クルーガー国立公園E

 

<子象を間に挟んで道路をわたる象の群>
 クルーガー国立公園に入った最初の頃は見ることが出来なかった象に、昼近くになると何度か見ることができました。陸上最大のほ乳動物と言われるだけあって、その身体は本当に大きい。その姿は堂々としています。
 川の水を飲む時間だったようです。十数頭が群れをなして行動しているようで、大きな象の間に子象の姿が見られる。人間の子どもがそうであるように、子象もかわいらしい。愛くるしいと言ってもよい感情を見ている人にかき立てます。子象を見て「かわいい」と発している女性たちの言葉がそれをよく表している。

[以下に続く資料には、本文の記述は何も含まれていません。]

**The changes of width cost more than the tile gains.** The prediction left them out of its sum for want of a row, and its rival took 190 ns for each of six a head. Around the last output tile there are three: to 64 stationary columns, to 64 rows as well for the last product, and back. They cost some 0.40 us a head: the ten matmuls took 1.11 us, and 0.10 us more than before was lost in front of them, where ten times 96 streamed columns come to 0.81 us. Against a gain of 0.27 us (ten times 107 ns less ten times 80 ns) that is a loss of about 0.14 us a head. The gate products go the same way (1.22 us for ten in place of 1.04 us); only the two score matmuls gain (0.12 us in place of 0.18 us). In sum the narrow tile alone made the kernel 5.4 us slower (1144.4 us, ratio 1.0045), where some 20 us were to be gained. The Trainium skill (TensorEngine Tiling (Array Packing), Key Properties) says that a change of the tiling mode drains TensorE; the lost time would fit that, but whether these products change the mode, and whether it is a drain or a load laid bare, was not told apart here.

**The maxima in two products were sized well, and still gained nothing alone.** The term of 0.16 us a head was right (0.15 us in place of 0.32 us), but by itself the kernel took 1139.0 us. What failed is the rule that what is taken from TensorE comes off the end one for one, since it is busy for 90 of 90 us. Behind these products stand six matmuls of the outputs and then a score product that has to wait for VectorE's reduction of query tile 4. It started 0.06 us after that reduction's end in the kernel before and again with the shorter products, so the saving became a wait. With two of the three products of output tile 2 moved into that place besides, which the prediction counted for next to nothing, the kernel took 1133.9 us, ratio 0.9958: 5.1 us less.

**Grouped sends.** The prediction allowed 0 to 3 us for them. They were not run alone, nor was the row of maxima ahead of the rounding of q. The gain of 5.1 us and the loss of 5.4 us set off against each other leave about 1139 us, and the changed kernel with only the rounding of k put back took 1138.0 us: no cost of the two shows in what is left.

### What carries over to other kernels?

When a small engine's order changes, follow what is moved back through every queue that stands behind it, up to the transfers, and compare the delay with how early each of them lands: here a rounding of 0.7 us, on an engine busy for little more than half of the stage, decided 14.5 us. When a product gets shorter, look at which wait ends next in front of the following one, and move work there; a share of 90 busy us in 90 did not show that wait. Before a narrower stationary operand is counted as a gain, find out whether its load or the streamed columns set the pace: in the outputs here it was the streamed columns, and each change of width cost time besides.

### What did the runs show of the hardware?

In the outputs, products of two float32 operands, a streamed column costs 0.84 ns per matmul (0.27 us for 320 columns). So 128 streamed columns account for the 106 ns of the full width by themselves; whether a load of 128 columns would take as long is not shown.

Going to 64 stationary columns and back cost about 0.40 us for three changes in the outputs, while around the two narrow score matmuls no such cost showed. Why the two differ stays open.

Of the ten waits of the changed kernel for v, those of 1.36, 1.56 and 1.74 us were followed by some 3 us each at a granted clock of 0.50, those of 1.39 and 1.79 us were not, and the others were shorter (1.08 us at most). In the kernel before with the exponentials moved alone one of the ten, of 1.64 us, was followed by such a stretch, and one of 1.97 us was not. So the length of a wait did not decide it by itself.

 道路をわたる時、大きな母象が頭を大きく動かして左右を眺め、安全を確かめる。安全を確認してから、ぞろぞろを象たちが道路をわたる。子象を親象の間に挟みながら。親象たちが子象を守りながらわたるその風景は、家族の強い絆を見せつけられた気がしました。ふと、象の世界では、子いじななどはないのではないかという思いが頭をかすめました。

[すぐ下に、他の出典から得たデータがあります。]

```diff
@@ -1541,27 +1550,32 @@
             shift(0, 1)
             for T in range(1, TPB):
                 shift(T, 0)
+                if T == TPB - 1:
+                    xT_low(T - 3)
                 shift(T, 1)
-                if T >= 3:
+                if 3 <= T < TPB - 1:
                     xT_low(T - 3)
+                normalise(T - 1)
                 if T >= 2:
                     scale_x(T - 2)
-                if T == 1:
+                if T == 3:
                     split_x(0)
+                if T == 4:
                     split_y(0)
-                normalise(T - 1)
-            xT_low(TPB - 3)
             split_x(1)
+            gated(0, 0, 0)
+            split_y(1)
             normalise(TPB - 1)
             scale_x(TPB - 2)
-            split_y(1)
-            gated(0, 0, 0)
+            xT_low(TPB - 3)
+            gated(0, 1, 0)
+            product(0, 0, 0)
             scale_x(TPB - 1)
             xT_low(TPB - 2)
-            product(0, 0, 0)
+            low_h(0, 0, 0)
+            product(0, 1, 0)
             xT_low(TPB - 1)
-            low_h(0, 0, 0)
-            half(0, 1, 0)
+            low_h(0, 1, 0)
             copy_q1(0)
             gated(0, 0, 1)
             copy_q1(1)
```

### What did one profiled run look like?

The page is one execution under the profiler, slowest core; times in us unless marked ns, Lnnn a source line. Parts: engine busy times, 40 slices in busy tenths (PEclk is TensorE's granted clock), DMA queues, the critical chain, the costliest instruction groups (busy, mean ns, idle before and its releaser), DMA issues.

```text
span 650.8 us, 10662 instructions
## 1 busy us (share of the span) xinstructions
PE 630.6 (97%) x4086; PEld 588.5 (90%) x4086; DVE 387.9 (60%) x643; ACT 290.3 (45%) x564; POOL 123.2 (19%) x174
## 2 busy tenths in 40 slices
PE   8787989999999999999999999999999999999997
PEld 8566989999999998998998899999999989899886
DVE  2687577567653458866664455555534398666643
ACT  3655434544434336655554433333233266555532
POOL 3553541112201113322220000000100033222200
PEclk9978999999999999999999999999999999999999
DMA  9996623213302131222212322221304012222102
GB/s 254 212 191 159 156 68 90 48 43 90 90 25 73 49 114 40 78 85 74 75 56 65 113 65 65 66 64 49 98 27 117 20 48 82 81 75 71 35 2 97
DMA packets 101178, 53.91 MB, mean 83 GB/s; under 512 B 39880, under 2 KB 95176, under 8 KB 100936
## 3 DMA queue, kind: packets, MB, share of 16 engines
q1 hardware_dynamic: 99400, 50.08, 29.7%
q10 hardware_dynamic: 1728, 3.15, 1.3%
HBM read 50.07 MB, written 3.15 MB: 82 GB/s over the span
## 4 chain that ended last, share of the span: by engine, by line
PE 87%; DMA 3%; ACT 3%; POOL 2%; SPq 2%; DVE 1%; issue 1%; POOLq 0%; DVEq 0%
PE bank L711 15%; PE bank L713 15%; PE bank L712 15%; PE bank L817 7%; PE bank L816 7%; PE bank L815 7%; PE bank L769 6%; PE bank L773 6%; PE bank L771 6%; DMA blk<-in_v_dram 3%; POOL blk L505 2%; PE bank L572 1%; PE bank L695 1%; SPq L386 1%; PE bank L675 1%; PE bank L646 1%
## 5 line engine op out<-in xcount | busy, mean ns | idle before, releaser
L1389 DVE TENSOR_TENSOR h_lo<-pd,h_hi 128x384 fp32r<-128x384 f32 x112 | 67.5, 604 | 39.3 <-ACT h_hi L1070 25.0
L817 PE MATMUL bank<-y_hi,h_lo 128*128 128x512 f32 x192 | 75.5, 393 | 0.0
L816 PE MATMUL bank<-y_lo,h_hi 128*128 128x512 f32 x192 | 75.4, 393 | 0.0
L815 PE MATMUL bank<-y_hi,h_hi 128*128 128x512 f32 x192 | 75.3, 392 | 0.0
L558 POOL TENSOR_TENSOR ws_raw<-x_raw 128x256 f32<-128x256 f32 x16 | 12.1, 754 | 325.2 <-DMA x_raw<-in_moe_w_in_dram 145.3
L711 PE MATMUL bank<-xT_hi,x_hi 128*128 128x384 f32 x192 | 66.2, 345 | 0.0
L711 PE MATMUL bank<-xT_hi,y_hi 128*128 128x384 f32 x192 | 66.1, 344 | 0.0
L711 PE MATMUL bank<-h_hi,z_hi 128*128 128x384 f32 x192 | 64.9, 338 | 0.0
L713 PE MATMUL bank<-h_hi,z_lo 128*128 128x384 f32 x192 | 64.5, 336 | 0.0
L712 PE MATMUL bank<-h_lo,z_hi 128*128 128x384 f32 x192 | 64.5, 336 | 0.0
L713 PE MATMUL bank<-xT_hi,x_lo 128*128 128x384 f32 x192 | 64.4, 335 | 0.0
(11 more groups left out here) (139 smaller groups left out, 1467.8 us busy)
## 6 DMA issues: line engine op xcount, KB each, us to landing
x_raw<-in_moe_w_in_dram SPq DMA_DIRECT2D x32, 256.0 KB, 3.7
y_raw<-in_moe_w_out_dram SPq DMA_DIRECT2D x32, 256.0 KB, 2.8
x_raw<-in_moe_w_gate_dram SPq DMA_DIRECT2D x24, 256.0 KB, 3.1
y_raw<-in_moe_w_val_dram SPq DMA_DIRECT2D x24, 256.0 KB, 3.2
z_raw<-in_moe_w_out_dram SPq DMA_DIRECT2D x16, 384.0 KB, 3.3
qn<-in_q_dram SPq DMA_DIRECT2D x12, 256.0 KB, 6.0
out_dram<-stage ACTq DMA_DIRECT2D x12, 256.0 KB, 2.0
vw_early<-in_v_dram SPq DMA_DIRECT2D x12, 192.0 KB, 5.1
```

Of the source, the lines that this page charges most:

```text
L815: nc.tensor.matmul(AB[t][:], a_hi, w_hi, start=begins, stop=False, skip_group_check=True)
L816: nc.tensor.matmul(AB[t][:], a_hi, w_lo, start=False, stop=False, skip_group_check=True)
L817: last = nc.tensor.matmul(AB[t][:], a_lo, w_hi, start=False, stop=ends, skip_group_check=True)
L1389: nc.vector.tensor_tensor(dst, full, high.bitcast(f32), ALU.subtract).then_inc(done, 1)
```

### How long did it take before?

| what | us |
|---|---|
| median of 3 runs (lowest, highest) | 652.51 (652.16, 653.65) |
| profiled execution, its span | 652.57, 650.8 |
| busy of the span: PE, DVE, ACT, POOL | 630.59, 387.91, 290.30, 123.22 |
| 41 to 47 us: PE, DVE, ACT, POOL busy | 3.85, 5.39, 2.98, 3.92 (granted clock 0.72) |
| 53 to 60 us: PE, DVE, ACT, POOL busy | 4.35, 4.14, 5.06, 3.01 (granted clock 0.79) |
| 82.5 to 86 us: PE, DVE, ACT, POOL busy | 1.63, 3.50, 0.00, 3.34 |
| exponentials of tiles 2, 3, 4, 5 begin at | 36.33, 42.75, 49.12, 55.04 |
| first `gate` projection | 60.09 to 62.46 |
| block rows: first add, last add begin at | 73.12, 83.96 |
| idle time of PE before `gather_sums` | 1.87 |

 道路をわたり切った後、象の群を振り返ったところ、最後尾にいた大きな象が、道路際に尿と糞をしてから、悠然と灌木のなかに消えていきました。これも、縄張りを示すマーキングではないかと思いました。
 “THE ROUGH GUIDE TO South Africa Lesotho & Swaziland”の、最初のカラー写真のアフリカ象の説明では、象の糞について、“football-sized”と表現してます。実にうまい表現だと関心してしまいます。ついでに、全文を紹介しておきます。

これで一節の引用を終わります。